A nearly complete victory for the U.S. Soccer Federation

The lawsuit brought by the United States Women’s National Team on behalf of stars like Megan Rapinoe, Carli Lloyd, and Crystal Dunn, will proceed next month. However, what remains of it is relatively insignificant after U.S. District Judge Gary Klausner eviscerated their case Friday in Los Angeles.

The USWNT was pursuing a discrimination lawsuit against the U.S. Soccer Federation and seeking more than $66 million, contending the players on the international powerhouse deserved pay equal to what the USSF was paying its men’s team.

Klausner’s ruling called into question the numbers that lawyers for the USWNT provided and then said that question was moot anyway because the union representing the women voluntarily entered into a collective bargaining agreement that offered better base pay but less opportunity to collect bonuses.

“Plaintiffs cannot now retroactively deem their CBA worse than the MNT CBA by reference to what they would have made had they been paid under the MNT’s pay-to-play structure when they themselves rejected such a structure,” he wrote.

The only portion of the lawsuit left intact concerns an apparent double standard by the USSF when it comes to airline travel, hotel rooms, and access to support staff.

The U.S. Soccer Federation went on the attack vs. the USWNT

Friday’s ruling in federal court was a huge setback for the women’s soccer team in a dispute that has become acrimonious. The U.S. Soccer Federation’s original lawyers were blunt in original court filings that called USWNT players physically inferior to their male counterparts and said then men deserved more because they face tougher competition in more lucrative events.

The judge ended up disputing the pay argument, but not in a manner favorable to the women. He calculated that the USWNT’s roster averaged $221,000 in pay per game from 2015-19 while the men’s average was just $213,000.

He said in his 32-page ruling that the USWNT’s greater success on the field – four World Cup victories to none for the men – was irrelevant because compensation was spelled out in the teams’ respective collective bargaining agreements. For him to strike down a legally negotiated CBA could set a dangerous precedent in other labor disputes.

What’s next for the USWNT?

The USWNT can take U.S. District Judge Gary Klausner’s decision to the U.S. Court of Appeals. But winning there would be like overcoming a two-goal deficit while played shorthanded in the final 10 minutes.
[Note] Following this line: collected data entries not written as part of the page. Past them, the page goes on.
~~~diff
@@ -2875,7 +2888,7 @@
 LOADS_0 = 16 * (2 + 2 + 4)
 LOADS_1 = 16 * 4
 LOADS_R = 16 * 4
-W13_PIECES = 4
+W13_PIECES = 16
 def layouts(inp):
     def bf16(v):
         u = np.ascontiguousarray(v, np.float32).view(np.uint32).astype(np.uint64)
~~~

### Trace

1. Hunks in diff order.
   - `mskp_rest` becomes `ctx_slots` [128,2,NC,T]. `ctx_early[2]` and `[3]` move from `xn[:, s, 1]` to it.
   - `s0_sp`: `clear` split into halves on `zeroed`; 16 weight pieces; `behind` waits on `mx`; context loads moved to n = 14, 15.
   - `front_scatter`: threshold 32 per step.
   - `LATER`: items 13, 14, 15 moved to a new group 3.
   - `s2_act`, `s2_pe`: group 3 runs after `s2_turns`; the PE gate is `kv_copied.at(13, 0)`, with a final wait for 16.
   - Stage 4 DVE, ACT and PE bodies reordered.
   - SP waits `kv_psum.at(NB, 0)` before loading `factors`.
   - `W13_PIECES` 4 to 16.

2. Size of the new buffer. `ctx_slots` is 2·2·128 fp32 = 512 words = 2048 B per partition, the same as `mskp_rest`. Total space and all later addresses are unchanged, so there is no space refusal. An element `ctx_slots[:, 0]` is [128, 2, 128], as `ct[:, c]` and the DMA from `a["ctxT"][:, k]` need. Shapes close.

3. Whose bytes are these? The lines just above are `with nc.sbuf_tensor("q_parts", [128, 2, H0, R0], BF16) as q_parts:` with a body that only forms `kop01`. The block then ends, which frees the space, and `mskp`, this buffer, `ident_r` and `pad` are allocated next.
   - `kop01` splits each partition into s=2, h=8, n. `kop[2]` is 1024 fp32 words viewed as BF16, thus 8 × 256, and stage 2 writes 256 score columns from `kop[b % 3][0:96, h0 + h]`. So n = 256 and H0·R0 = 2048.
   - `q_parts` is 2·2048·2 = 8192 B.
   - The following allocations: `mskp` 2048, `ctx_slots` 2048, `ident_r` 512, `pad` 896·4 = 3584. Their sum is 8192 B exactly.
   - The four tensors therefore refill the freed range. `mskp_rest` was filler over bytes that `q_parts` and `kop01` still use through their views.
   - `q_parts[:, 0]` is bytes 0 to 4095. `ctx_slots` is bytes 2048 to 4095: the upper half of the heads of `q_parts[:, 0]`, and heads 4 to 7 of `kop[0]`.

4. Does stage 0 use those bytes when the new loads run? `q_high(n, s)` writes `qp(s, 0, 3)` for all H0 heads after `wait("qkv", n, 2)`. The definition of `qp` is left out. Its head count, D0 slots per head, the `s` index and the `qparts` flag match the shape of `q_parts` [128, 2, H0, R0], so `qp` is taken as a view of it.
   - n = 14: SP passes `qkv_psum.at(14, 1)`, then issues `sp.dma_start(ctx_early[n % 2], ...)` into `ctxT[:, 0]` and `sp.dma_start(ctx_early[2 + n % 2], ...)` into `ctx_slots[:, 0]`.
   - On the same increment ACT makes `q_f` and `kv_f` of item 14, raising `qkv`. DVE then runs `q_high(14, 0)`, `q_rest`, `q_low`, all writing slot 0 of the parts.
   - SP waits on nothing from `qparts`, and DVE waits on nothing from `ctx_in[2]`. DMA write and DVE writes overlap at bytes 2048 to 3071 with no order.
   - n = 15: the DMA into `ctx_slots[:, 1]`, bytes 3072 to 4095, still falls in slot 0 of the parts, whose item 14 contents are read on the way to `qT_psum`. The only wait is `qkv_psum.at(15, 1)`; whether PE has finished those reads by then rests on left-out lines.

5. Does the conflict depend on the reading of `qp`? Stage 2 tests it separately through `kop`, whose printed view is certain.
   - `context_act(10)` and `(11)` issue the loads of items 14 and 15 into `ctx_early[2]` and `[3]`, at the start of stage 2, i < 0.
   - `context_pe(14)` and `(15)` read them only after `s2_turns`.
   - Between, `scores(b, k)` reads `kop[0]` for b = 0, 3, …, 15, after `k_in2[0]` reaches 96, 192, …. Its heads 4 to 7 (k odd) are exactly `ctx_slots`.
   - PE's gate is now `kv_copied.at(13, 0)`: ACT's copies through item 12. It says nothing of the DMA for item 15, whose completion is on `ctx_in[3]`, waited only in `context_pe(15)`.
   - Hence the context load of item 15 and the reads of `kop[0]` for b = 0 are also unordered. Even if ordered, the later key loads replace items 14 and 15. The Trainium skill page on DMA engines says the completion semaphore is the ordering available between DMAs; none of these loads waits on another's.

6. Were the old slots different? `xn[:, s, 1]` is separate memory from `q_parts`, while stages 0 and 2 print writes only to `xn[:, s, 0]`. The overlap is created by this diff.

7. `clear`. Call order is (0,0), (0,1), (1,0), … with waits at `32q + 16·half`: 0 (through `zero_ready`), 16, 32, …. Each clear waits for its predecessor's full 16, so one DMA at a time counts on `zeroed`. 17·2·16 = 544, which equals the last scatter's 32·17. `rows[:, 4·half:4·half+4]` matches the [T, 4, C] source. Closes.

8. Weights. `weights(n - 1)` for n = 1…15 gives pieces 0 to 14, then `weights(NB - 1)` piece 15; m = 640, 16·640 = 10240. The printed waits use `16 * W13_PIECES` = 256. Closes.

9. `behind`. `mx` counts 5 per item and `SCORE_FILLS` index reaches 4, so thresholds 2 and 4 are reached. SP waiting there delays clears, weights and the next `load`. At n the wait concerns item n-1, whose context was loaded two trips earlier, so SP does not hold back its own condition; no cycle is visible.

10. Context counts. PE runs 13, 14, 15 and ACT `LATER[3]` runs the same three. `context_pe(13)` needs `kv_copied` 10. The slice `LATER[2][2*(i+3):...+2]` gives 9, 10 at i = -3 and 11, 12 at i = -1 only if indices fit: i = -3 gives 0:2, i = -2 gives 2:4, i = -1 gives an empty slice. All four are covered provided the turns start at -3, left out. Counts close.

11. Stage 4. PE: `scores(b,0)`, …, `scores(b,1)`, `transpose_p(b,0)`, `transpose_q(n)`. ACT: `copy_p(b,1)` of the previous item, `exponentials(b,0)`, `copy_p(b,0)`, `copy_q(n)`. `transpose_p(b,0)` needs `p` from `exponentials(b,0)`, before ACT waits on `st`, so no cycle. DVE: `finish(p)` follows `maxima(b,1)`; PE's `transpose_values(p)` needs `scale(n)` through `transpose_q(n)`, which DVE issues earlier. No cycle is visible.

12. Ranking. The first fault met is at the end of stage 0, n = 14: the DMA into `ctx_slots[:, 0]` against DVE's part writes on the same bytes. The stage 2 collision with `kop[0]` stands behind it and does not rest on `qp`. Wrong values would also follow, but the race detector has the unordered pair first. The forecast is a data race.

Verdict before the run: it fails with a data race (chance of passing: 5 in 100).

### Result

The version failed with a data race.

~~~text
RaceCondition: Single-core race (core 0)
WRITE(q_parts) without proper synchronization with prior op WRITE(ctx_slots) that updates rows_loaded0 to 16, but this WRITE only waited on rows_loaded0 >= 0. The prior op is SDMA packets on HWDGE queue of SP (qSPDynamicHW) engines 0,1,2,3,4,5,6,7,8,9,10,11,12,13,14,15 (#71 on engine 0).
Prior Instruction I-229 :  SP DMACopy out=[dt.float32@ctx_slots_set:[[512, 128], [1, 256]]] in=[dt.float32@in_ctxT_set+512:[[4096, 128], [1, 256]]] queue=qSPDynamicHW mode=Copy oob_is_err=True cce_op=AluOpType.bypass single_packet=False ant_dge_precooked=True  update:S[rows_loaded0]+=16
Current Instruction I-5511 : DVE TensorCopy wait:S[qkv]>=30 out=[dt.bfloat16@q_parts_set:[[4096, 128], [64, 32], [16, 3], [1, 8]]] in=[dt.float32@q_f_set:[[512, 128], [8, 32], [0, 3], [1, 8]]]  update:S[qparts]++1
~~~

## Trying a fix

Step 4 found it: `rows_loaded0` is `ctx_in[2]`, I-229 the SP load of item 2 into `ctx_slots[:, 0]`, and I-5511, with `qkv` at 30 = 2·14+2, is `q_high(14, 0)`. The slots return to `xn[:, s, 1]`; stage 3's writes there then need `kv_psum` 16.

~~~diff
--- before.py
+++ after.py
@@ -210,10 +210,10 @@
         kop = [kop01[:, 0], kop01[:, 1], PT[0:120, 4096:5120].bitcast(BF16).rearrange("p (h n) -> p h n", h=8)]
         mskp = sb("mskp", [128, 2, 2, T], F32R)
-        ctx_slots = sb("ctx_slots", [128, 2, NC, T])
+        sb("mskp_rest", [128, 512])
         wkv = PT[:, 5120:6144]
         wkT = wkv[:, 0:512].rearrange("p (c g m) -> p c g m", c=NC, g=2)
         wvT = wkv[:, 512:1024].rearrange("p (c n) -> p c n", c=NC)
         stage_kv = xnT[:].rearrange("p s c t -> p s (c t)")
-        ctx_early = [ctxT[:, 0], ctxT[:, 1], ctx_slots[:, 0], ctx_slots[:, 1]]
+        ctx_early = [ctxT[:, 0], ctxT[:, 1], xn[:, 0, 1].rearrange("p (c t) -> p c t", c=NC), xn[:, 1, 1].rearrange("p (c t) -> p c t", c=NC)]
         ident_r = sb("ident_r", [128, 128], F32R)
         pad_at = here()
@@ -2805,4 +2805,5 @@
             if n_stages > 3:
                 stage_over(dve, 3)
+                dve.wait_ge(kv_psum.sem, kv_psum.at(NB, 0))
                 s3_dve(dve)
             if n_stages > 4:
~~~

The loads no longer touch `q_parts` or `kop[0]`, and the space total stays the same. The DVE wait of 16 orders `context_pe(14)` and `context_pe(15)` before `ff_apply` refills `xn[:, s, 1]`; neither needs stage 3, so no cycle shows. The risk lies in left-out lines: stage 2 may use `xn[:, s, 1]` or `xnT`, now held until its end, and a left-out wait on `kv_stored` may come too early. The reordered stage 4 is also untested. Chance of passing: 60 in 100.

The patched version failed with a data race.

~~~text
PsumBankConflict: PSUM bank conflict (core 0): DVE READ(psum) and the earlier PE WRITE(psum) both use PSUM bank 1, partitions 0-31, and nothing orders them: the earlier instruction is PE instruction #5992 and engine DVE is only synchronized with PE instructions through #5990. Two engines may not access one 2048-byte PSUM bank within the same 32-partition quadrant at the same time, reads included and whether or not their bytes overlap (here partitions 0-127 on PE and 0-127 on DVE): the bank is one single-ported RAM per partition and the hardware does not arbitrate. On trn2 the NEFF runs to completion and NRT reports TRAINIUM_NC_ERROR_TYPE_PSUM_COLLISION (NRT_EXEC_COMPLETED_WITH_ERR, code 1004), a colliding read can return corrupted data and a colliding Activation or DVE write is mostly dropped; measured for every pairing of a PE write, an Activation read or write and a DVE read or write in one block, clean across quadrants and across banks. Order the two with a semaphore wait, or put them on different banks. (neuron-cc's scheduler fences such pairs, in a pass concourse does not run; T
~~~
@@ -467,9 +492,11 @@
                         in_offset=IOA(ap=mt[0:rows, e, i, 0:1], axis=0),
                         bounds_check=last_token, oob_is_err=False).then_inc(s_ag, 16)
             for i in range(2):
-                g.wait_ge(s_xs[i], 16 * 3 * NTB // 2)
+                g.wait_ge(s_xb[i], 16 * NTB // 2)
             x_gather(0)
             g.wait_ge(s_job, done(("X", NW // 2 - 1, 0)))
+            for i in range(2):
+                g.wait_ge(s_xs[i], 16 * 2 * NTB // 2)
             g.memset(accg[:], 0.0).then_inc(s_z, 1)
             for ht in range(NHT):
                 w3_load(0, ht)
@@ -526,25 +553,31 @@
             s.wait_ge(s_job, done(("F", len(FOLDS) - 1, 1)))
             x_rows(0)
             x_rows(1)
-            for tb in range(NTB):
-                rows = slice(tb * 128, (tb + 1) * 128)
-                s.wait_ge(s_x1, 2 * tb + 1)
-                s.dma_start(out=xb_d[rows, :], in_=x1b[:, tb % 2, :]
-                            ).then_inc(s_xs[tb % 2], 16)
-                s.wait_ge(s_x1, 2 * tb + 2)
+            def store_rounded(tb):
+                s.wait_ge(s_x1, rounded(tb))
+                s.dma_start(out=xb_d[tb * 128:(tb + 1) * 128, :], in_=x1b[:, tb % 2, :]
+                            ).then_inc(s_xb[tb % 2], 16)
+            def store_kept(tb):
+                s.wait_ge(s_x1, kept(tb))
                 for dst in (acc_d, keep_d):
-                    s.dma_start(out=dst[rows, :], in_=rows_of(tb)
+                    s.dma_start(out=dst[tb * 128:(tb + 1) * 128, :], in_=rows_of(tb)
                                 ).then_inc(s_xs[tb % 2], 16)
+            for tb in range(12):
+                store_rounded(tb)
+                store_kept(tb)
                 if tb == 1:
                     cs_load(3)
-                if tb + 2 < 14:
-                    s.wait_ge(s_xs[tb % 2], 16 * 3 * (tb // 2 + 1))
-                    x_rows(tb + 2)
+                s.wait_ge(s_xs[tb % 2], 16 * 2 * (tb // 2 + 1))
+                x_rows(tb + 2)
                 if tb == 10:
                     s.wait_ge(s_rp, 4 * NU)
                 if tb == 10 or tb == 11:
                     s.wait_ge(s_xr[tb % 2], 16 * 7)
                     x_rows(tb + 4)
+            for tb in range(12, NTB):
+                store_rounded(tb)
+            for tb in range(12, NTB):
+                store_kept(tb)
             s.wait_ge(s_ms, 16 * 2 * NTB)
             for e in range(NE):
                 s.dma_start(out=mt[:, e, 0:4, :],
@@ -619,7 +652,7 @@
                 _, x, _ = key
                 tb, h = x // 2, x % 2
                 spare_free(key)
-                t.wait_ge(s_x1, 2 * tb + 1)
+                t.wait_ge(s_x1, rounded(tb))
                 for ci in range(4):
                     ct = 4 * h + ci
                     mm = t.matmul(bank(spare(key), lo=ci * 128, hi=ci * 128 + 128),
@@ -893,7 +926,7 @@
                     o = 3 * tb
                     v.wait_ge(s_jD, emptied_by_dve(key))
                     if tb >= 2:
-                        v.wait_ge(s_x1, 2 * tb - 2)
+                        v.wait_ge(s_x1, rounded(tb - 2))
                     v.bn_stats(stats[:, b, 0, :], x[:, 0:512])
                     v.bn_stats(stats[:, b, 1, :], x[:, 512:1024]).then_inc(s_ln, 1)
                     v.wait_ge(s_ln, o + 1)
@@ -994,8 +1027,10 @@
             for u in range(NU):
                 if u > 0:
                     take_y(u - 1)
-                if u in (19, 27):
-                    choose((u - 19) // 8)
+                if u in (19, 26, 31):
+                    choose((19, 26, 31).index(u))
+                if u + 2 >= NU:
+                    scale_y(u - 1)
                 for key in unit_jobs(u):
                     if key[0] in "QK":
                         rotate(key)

The more productive route for their lawyers might be to continue pressing what remains of the lawsuit since the numbers regarding how much is spent on air transportation and hotels are lopsided in favor of the men’s team.

With a small win there likely, the USWNT should reopen the lines of communication with interim USSF president Cindy Parlow Cone, who played 158 games for the U.S. women from 1995-2006.

Parlow must certainly understand the value of getting this dispute out of the public spotlight and might be amenable to putting a deal on the table far less costly than the $66 million originally at stake but enough for the USWNT to walk away feeling as though the fight wasn’t a complete shellacking on the level of the U.S.-Thailand game last year.